[[ INPUT FOR THIS TASK open ]]

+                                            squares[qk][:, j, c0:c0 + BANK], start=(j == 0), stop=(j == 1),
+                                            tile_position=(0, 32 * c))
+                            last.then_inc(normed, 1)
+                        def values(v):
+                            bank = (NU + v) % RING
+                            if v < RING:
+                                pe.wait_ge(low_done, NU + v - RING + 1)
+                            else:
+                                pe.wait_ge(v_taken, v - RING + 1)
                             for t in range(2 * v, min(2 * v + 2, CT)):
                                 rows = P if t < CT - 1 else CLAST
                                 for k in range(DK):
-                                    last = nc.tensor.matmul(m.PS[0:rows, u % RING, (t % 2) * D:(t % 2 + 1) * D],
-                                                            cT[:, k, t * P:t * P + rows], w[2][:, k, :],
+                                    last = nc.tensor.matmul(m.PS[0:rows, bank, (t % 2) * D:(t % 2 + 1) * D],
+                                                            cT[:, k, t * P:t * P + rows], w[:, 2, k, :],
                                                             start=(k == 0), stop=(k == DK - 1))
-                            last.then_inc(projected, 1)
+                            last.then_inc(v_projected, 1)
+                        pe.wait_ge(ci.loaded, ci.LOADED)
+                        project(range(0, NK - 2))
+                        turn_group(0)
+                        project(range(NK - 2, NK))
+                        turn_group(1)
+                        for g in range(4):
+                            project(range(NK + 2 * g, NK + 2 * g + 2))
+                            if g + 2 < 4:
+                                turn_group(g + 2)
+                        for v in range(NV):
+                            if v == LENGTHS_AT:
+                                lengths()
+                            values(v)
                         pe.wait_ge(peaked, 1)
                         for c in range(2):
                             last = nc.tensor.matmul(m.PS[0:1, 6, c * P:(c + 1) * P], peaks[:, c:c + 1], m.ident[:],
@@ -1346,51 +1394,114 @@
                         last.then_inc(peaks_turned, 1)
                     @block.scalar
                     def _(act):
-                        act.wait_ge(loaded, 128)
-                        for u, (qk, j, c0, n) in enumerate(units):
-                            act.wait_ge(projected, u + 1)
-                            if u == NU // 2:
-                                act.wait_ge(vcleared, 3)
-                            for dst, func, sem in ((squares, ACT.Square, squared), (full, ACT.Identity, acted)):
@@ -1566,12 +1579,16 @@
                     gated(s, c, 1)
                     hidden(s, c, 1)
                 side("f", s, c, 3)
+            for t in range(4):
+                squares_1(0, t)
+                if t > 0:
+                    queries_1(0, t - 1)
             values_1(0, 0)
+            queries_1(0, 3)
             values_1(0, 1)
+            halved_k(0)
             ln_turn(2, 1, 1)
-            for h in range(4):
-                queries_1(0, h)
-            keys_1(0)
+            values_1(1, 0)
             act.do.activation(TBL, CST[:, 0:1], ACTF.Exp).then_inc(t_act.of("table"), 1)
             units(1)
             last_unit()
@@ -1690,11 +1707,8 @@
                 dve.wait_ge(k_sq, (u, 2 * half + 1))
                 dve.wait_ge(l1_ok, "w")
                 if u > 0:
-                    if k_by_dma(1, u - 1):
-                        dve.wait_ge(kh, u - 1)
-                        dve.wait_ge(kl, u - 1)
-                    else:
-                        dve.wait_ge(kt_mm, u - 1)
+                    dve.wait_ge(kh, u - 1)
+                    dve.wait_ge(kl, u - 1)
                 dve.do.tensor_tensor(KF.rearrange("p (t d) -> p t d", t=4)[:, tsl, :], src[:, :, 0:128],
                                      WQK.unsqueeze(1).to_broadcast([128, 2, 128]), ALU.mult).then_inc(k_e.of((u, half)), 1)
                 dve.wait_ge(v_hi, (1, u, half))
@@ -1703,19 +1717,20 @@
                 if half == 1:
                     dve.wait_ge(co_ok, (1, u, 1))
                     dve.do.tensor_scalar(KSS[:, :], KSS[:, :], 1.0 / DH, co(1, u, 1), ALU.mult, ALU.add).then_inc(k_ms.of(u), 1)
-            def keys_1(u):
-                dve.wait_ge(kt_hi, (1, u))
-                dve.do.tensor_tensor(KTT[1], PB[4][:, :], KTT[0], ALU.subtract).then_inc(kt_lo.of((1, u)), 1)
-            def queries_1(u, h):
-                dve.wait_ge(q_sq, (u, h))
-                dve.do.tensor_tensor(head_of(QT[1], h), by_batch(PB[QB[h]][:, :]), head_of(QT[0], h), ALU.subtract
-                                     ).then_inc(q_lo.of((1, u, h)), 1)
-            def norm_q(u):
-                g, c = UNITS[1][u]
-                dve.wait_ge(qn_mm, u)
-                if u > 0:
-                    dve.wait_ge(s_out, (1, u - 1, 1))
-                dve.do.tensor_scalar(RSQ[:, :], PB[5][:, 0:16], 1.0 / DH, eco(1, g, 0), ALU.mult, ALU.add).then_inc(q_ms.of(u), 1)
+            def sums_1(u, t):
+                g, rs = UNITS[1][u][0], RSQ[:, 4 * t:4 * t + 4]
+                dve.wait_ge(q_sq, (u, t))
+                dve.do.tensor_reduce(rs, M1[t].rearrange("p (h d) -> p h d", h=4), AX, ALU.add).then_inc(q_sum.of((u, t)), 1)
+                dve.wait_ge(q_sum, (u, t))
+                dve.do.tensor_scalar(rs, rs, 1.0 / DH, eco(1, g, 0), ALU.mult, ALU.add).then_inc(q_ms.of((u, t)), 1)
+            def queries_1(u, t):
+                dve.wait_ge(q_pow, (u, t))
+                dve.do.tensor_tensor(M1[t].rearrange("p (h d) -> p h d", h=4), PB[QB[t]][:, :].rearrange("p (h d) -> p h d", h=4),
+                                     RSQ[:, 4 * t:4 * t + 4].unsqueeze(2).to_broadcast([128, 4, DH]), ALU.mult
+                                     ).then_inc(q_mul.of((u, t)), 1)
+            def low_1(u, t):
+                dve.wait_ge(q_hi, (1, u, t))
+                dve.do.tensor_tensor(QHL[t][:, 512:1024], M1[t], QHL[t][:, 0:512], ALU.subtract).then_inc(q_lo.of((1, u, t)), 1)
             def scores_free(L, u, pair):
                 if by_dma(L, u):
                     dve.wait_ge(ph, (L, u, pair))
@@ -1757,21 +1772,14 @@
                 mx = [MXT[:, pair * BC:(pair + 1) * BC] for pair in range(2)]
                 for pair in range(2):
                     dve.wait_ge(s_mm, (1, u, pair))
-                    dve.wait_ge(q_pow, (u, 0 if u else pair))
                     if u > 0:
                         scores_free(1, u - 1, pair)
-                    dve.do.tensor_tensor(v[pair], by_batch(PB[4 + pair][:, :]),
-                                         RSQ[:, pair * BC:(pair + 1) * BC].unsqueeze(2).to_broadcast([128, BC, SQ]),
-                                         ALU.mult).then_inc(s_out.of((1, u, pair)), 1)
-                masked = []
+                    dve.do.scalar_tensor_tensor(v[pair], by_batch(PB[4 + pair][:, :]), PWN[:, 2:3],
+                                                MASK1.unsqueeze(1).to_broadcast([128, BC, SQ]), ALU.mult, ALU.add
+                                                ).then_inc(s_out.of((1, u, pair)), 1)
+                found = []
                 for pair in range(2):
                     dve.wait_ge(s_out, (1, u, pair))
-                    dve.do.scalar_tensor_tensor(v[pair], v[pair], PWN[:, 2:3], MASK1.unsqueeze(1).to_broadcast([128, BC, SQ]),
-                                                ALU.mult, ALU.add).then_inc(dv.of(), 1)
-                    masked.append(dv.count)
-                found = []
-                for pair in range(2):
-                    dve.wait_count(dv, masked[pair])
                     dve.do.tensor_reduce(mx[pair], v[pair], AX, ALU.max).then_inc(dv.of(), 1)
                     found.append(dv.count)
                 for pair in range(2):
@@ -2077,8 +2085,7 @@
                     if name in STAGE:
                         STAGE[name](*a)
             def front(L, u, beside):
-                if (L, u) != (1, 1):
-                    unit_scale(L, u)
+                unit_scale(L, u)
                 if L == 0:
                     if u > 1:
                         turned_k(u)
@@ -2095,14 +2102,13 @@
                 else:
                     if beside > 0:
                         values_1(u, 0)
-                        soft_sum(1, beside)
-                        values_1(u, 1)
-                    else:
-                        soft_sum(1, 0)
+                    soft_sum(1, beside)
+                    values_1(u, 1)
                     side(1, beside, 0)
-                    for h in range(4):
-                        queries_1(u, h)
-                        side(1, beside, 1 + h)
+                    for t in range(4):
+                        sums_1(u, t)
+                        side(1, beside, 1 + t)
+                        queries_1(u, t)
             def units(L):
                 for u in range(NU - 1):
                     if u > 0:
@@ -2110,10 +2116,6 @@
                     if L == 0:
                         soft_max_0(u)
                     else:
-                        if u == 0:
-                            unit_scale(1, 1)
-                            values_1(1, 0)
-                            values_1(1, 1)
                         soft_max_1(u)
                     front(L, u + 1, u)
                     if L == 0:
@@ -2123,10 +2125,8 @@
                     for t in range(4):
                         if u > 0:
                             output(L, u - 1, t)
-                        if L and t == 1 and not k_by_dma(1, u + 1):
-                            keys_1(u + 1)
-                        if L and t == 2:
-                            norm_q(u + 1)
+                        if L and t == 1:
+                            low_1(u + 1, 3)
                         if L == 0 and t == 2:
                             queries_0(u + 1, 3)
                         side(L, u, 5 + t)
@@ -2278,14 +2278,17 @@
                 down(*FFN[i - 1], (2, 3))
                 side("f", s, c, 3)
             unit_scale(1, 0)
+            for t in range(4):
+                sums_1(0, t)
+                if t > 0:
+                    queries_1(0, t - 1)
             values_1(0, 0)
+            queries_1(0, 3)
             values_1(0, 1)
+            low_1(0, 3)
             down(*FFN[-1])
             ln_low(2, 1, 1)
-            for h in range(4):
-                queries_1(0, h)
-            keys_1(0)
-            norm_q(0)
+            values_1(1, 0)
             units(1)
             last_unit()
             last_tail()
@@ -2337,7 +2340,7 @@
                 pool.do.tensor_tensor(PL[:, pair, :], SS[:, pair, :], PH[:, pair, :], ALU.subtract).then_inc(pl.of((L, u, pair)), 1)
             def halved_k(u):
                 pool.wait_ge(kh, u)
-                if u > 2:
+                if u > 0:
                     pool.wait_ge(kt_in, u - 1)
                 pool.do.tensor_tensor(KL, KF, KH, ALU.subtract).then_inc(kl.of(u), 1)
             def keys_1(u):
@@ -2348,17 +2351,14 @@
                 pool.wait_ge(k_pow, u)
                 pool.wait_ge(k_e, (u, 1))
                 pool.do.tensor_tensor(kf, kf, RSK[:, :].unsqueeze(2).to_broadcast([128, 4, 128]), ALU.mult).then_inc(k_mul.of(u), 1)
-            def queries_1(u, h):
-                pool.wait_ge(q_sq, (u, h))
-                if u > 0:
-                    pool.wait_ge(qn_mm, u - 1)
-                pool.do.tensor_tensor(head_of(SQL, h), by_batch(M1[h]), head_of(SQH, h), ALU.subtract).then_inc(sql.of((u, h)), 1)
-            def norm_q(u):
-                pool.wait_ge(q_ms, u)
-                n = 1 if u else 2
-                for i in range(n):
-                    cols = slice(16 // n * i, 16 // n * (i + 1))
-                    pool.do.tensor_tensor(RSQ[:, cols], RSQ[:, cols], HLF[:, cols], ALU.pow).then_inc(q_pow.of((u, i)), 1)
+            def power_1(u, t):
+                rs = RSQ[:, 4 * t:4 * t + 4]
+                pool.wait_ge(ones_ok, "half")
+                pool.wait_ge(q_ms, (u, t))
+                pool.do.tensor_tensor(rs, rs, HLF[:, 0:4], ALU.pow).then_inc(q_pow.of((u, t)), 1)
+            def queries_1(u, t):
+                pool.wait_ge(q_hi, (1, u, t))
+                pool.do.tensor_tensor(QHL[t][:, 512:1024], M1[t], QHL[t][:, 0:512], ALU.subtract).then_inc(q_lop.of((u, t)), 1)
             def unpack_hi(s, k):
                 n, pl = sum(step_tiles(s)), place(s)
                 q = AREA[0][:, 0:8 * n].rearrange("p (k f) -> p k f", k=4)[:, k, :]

[[ INPUT FOR THIS TASK closed ]]

**ABOUT THIS TASK:**
Wherever the word "loaded" shows up in the material, copy the line it is on.

**REPLY TO THE EXERCISE:**
+                        pe.wait_ge(ci.loaded, ci.LOADED)
-                        act.wait_ge(loaded, 128)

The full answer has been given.